Bir buçuk saat sonra eve gidiyorum...

9.02.2011

sergi sergi gezelim bilgimize bilgi ekleyelim

Yok ne yazık ki ölmedim; kısmet. Cumartesi hastalığımın son demlerine ve kalabalığa rağmen önce Rus köylülerinin Çarlık rejimi altında inim inim inlemesini anlatan depresif tablolar sonra da Meksikalı bir kadın ve kocasının hezeyanlarını anlatan eserlerle pek bir entel oldum. Üstüne de bahsi geçen tek kaşlı kadının (bizim bir din hocası vardı Tekkaş namlı, o geldi aklıma) hayatını anlatan filmi izledim. Güzeldi hepsi vesselam.

Ertesi gün ise şömine karşısında şarap içip, caz dinlerken orkinos yiyerek geçti. Pek sofistike zevklerim var. Buradan emeği ve katkısı olan herkeslere teşekkürler...

Ha noldu gene işteyiz. Akşamları da 22 demeden sızıyorum bütün gün toplantı vs derken. Dinleneyim biraz keza çılgın partili bir haftasonu bekliyor beni.

4.02.2011

ağlarım ben halime

Pazardan beri sinüzitle boğuşup dururken dün iş nedeniyle yediğim yemek ülserimi azdırdı; ne zamandır olmuyordu. Hastayken daha güçsüz hissedip daha alıngan oluyorum, evde yatmak yerine çalışmak da cabası...

Geberip gitsem arkamdan yas tutan olur mu acaba?

2.02.2011

neye niyet neye kısmet

She & Him - Don't Look Back from Merge Records on Vimeo.

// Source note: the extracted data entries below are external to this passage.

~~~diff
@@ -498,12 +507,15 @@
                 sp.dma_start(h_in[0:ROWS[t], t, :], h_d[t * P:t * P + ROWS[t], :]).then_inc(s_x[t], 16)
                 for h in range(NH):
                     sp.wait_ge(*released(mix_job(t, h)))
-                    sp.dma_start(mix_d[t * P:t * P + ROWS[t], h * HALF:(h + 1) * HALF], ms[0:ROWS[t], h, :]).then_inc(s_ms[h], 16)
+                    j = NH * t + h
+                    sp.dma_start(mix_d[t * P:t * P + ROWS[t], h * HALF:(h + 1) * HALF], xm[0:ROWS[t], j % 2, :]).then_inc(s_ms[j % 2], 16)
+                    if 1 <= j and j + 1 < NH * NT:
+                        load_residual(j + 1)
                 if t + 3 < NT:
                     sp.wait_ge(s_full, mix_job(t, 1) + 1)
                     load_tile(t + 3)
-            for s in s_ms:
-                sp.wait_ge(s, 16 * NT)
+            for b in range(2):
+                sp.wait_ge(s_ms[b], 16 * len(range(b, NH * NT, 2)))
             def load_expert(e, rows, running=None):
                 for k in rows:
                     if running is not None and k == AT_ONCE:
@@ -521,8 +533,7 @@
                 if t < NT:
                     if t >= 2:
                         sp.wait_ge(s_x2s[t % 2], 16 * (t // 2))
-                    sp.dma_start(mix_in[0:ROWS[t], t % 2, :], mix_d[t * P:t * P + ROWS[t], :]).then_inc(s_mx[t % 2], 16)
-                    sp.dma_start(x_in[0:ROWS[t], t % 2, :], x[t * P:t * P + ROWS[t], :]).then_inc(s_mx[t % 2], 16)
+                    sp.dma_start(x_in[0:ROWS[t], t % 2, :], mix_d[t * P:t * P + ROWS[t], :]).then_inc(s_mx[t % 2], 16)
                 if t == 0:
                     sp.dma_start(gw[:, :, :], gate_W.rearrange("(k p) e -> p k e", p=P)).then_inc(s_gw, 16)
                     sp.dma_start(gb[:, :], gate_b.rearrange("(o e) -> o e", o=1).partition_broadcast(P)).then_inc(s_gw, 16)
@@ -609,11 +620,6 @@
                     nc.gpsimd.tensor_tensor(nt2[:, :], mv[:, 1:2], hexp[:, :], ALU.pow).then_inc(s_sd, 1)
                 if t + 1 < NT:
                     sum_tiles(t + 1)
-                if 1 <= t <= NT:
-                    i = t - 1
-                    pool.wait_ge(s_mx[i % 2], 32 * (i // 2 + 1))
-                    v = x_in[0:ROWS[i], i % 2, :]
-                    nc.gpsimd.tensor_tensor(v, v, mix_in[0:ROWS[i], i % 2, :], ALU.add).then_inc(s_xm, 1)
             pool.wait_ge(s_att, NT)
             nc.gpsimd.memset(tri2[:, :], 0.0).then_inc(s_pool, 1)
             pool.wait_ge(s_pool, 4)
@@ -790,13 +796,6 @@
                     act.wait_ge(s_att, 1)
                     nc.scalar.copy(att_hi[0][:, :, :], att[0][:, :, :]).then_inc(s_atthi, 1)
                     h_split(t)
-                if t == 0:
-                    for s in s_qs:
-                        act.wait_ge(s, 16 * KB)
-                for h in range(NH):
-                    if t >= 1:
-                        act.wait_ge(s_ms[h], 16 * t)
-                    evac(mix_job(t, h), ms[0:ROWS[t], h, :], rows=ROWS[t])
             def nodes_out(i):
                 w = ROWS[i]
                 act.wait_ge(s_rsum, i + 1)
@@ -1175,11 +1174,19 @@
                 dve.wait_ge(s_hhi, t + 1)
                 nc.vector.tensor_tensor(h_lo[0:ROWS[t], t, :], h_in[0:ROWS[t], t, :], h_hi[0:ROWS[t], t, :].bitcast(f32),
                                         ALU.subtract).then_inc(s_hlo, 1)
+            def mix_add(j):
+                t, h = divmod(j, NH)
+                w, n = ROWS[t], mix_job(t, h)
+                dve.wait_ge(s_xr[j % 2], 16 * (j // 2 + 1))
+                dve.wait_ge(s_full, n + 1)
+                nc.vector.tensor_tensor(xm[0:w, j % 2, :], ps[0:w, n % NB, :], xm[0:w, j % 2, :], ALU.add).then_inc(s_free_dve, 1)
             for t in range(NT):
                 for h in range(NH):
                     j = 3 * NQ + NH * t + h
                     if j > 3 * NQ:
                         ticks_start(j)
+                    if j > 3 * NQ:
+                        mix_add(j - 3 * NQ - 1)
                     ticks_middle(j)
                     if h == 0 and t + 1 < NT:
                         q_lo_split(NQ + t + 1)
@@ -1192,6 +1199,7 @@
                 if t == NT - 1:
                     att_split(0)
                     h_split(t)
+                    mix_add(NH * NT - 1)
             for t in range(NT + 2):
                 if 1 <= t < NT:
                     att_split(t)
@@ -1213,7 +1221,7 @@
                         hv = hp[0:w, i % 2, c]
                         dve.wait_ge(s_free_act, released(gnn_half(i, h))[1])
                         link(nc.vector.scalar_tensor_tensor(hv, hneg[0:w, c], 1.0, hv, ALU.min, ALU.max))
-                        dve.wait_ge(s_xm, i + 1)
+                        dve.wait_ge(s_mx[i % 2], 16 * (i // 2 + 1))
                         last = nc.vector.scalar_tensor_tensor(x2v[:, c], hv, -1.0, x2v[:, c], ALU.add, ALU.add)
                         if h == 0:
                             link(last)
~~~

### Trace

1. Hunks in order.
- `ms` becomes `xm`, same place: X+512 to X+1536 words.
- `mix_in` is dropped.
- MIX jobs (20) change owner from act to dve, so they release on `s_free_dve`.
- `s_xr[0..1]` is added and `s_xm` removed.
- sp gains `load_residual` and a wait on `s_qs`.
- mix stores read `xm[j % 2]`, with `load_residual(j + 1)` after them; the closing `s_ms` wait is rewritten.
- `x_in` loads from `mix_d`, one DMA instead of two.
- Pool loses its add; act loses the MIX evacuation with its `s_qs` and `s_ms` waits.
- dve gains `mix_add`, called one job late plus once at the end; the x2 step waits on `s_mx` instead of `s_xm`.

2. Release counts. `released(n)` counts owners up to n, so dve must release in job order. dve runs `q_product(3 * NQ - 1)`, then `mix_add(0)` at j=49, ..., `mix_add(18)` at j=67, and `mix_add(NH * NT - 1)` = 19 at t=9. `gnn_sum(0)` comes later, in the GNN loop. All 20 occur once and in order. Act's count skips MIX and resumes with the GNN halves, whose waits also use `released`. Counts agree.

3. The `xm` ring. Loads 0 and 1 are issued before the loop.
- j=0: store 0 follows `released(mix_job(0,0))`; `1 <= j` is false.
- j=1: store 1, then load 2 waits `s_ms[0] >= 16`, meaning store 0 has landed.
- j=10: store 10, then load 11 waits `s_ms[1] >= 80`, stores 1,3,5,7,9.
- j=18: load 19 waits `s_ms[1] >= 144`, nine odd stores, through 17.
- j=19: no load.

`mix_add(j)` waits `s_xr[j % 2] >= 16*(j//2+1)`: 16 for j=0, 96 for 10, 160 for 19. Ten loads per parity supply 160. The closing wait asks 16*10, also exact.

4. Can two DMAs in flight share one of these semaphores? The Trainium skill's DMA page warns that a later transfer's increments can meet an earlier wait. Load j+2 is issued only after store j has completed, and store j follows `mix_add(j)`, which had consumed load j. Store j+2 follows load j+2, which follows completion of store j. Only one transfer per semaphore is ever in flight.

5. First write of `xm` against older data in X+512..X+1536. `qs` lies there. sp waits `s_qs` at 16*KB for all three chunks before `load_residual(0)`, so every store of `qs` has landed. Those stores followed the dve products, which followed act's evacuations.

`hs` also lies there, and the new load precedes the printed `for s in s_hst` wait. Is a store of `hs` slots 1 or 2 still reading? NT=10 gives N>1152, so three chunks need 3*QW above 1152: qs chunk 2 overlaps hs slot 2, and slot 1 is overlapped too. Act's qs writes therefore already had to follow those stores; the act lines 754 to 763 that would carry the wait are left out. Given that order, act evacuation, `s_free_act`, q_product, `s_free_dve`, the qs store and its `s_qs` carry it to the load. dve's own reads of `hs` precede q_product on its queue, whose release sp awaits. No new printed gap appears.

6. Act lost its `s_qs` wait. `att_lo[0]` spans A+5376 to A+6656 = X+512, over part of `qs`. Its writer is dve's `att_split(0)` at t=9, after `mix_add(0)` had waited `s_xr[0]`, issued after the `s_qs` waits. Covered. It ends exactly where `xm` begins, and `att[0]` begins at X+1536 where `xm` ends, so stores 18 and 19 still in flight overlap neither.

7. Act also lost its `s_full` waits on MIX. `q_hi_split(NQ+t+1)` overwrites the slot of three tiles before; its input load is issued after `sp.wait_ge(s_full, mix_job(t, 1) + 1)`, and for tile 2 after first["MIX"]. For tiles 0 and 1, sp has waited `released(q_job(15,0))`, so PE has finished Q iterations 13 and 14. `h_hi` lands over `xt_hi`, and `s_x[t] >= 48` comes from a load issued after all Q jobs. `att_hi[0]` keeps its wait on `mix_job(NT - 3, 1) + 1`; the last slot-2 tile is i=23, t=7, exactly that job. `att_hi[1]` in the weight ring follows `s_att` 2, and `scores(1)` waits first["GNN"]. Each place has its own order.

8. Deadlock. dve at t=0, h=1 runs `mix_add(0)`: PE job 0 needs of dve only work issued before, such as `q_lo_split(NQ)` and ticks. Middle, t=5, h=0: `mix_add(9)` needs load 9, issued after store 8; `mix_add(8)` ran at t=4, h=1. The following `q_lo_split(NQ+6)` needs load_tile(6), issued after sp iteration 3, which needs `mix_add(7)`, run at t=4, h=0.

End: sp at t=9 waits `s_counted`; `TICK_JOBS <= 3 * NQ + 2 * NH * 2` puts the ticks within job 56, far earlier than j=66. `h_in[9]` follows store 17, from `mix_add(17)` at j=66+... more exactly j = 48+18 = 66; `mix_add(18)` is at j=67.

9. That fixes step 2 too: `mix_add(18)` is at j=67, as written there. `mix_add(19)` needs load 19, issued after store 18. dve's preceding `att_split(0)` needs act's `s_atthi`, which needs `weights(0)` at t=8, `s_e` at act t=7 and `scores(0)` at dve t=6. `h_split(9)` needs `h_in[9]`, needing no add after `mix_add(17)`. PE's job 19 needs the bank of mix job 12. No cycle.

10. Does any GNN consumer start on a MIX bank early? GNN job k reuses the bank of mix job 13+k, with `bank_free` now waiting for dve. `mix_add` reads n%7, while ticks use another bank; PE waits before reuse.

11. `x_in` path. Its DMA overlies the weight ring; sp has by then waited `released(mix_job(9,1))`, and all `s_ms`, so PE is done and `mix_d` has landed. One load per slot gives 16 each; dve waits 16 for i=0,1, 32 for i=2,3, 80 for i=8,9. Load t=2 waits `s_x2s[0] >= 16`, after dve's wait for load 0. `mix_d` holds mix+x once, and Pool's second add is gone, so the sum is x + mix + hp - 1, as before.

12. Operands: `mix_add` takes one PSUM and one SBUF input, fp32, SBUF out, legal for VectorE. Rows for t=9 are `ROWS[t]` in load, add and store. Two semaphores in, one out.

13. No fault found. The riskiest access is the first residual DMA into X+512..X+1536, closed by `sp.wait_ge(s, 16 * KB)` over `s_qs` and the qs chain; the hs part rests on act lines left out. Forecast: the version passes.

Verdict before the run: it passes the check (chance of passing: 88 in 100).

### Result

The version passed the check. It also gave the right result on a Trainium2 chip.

Geçen sene Mariza'yı tek başına havaalanında salınırken görünce bir dahaki gelişinde canlı kanlı izlemek için uğraşacağımı söylemiştim. O söylüyor bu akşam ben gene göremiyorum. Ama She&Him ile tanıştım; hiç yoktan iyidir...

1.02.2011

biutiful

İstanbul'da yaşayıp Boğaz'ı görmeyen insanlar varsa Barcelona'da yaşayıp Sagrada Familia'nın en fazla silüetine bakabilen insanlar da var doğal olarak. Bu insanlar hayata tutunmaya çalışıyor. Çeşitli yollardan kazandıkları üç beş kuruşla çocuklarının mutlu olmasını ya da en azından doğumgünlerinde kar görmesini sağlamaya çalışıyor. Kimisi o şehirde doğmuşken kimisi dünyanın bir ucundan bin umutla geliyor. Ve hepsi bir şekilde ölüyor. Ölüm işte onlar için beyaz ve huzurlu bir an sağlıyor.